Average values of the features.

As it can be seen in Fig. 5, the average values of the features do not show large differences between the sitting and supine posture, and their standard deviation is very large, however the parametric test determined that these allow to describe the physiologic behavior depending on the position, and through machine learning model corroborated that it can be determined if a subject is in a sitting or supine posture using their cardiac and respiratory signals.

3.2 Machine Learning Models

Table 3 describes accuracy scores according to trained models, and linear Support Vector Machine (SVM) shows the highest accuracy. Overall, accuracy is over 93%.

Table 3. Accuracy scores and training time according to training models.

As shown in Table 3, the best performance was obtained for the linear SVM model. Its sensitivity was 99.2% and its specificity was 99.6%.

A great variety of studies have been carried out focused on the analysis of posture through the use of sensors, image capture or physiological records, and implementing models of automatic learning. Some of the applications of these models is facial recognition, classification of gestures, posture correction or monitoring while driving, among others [23,24,25]. However, this study seeks to determine how physiological signals can be affected by posture, and thereby may provide evidence to investigate if there is an adequate position to perform clinical studies with greater clarity.

It was also possible to train a machine learning model that allows to classify between the supine and sitting position from the cardiac and respiratory signals, in order to provide monitoring tools to the medical area.
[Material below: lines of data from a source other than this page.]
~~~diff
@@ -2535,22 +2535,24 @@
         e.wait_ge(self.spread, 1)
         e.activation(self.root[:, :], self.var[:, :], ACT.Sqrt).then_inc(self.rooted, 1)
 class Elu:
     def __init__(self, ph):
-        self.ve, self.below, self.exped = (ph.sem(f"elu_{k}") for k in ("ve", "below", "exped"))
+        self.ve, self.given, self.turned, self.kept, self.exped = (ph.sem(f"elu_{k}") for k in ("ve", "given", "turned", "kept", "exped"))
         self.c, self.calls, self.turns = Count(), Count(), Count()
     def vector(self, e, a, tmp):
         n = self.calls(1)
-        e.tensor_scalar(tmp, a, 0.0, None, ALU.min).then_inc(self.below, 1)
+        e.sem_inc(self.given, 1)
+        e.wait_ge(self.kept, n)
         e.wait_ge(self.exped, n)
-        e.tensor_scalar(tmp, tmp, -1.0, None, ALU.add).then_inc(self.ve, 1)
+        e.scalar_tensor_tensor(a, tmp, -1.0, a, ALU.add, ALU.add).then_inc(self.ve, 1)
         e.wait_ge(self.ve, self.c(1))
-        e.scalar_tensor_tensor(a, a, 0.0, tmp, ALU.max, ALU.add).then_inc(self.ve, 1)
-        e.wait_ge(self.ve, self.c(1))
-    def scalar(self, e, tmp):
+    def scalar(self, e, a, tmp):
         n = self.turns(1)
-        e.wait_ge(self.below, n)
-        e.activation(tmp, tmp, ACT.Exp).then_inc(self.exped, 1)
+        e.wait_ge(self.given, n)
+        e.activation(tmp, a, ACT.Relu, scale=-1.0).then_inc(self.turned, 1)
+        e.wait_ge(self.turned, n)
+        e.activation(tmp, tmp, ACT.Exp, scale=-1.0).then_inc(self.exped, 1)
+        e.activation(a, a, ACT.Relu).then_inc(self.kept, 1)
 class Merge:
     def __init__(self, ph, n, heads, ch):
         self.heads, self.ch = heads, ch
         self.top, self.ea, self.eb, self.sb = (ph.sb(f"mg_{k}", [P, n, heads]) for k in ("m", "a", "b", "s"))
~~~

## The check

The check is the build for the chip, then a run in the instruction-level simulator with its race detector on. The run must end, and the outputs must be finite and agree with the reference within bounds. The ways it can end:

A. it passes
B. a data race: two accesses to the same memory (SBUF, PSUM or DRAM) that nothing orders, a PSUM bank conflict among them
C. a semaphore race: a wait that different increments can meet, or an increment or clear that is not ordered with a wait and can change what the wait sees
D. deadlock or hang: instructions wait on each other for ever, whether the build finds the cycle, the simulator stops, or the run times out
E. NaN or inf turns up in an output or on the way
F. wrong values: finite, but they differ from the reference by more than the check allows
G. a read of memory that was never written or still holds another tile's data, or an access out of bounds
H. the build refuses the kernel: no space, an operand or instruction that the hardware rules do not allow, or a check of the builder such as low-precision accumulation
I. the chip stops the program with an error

In other studies, the analysis of the posture can be determined using sensors incorporated in everyday objects, in combination with machine learning models [25]; however, a continuous monitoring is not always possible.

4 Conclusions

It is possible to use statistical and computer tools for design machine learning models that allow us to identify the subject posture with an accuracy of 99.5%. Future works may use spectral and temporal analysis with other physiological signals such as Electromyography (EMG), Electrogastrography (EGG), Electroretinography, among others, in order to validate how the trace of the signal is being affected according to the posture.
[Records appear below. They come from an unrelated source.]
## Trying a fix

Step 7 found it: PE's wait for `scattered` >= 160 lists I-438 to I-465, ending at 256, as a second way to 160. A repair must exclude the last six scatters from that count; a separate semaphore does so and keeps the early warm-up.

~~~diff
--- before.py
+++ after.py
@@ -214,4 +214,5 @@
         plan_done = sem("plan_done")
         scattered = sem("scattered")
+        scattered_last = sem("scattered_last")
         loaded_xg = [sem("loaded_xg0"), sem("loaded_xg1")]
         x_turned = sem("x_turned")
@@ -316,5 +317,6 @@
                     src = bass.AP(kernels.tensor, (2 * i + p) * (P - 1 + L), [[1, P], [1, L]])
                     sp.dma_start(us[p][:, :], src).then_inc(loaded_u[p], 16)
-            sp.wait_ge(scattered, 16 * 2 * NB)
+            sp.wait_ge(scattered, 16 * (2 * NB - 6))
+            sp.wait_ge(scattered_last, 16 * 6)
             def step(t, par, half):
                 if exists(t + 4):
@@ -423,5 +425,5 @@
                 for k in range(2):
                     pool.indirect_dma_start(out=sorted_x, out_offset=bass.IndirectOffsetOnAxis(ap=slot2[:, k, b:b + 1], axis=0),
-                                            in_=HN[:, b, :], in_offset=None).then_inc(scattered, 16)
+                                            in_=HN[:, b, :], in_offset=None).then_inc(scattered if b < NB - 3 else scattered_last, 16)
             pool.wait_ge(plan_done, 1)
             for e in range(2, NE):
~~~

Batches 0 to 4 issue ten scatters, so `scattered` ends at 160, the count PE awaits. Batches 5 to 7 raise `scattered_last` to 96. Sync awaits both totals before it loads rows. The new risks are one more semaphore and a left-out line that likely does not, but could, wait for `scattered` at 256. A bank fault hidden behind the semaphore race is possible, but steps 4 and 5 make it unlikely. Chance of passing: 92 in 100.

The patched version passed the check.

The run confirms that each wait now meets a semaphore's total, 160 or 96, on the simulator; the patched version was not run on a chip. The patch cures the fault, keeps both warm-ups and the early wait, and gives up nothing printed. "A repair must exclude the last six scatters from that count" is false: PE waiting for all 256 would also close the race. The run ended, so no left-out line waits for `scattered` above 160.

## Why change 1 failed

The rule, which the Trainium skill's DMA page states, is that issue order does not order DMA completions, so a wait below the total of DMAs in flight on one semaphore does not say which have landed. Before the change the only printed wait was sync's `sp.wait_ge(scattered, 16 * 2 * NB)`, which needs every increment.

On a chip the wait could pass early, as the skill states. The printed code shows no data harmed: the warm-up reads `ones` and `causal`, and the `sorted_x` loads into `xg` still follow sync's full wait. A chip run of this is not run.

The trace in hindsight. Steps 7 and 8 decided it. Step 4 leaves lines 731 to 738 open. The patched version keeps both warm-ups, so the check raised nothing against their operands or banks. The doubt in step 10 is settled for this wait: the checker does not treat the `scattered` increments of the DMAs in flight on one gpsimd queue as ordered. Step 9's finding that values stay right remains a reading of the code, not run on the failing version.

A machine learning model capable of the identification of the posture of the subject based on their cardiac and respiratory signals, with an accuracy of 99.5%, provides a tool for clinical applications. For instance, in the case of a patient with restricted mobility, the proposed model may warn clinical staffs when the subject has a harmful posture. Also using the machine learning model, posture of subjects wearing intelligent garments in their house could be determined.